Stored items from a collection

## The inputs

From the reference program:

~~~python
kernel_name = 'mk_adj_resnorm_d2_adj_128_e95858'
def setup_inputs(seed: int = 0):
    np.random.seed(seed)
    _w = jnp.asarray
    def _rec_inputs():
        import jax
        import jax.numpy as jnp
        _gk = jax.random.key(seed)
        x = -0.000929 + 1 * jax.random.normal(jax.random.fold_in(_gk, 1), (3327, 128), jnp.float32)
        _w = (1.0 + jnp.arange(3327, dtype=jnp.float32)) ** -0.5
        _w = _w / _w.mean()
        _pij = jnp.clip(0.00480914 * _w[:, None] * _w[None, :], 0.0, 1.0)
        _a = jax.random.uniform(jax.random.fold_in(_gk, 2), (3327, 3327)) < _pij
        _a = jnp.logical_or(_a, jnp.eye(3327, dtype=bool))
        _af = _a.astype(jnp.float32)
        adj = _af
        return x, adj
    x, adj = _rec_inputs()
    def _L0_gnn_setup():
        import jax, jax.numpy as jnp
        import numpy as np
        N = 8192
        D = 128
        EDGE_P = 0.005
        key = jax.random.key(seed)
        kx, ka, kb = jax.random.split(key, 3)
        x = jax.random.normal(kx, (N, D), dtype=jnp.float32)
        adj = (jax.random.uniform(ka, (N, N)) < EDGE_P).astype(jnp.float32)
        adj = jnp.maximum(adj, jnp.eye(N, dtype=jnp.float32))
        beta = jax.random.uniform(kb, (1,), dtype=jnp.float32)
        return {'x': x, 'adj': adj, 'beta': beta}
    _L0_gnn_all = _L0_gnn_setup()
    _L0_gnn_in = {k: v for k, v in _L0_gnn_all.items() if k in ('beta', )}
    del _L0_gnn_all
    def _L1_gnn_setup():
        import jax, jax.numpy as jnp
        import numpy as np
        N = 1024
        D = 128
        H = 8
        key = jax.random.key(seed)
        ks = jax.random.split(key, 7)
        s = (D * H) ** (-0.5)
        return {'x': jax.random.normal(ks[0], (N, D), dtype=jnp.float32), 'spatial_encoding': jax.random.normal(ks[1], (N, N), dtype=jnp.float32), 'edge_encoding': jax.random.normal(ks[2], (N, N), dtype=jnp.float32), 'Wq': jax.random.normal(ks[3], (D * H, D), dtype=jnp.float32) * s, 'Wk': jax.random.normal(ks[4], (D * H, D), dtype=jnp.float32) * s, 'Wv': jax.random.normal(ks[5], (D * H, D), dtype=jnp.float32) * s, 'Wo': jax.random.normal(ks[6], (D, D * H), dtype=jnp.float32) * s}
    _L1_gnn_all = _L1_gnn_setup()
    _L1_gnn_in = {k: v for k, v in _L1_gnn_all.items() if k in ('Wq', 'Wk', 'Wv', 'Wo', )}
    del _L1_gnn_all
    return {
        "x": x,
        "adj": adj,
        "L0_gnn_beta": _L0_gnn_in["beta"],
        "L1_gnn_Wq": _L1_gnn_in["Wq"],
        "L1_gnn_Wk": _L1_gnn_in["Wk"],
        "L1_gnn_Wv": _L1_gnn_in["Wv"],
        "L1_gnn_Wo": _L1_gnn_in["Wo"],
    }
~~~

WORK TO COMPLETE — Copy every entry above word for word.

EXPECTED OUTPUT —
## The inputs

From the reference program:

~~~python
kernel_name = 'mk_adj_resnorm_d2_adj_128_e95858'
def setup_inputs(seed: int = 0):
    np.random.seed(seed)
    _w = jnp.asarray
    def _rec_inputs():
        import jax
        import jax.numpy as jnp
        _gk = jax.random.key(seed)
        x = -0.000929 + 1 * jax.random.normal(jax.random.fold_in(_gk, 1), (3327, 128), jnp.float32)
        _w = (1.0 + jnp.arange(3327, dtype=jnp.float32)) ** -0.5
        _w = _w / _w.mean()
        _pij = jnp.clip(0.00480914 * _w[:, None] * _w[None, :], 0.0, 1.0)
        _a = jax.random.uniform(jax.random.fold_in(_gk, 2), (3327, 3327)) < _pij
        _a = jnp.logical_or(_a, jnp.eye(3327, dtype=bool))
        _af = _a.astype(jnp.float32)
        adj = _af
        return x, adj
    x, adj = _rec_inputs()
    def _L0_gnn_setup():
        import jax, jax.numpy as jnp
        import numpy as np
        N = 8192
        D = 128
        EDGE_P = 0.005
        key = jax.random.key(seed)
        kx, ka, kb = jax.random.split(key, 3)
        x = jax.random.normal(kx, (N, D), dtype=jnp.float32)
        adj = (jax.random.uniform(ka, (N, N)) < EDGE_P).astype(jnp.float32)
        adj = jnp.maximum(adj, jnp.eye(N, dtype=jnp.float32))
        beta = jax.random.uniform(kb, (1,), dtype=jnp.float32)
        return {'x': x, 'adj': adj, 'beta': beta}
    _L0_gnn_all = _L0_gnn_setup()
    _L0_gnn_in = {k: v for k, v in _L0_gnn_all.items() if k in ('beta', )}
    del _L0_gnn_all
    def _L1_gnn_setup():
        import jax, jax.numpy as jnp
        import numpy as np
        N = 1024
        D = 128
        H = 8
        key = jax.random.key(seed)
        ks = jax.random.split(key, 7)
        s = (D * H) ** (-0.5)
        return {'x': jax.random.normal(ks[0], (N, D), dtype=jnp.float32), 'spatial_encoding': jax.random.normal(ks[1], (N, N), dtype=jnp.float32), 'edge_encoding': jax.random.normal(ks[2], (N, N), dtype=jnp.float32), 'Wq': jax.random.normal(ks[3], (D * H, D), dtype=jnp.float32) * s, 'Wk': jax.random.normal(ks[4], (D * H, D), dtype=jnp.float32) * s, 'Wv': jax.random.normal(ks[5], (D * H, D), dtype=jnp.float32) * s, 'Wo': jax.random.normal(ks[6], (D, D * H), dtype=jnp.float32) * s}
    _L1_gnn_all = _L1_gnn_setup()
    _L1_gnn_in = {k: v for k, v in _L1_gnn_all.items() if k in ('Wq', 'Wk', 'Wv', 'Wo', )}
    del _L1_gnn_all
    return {
        "x": x,
        "adj": adj,
        "L0_gnn_beta": _L0_gnn_in["beta"],
        "L1_gnn_Wq": _L1_gnn_in["Wq"],
        "L1_gnn_Wk": _L1_gnn_in["Wk"],
        "L1_gnn_Wv": _L1_gnn_in["Wv"],
        "L1_gnn_Wo": _L1_gnn_in["Wo"],
    }
~~~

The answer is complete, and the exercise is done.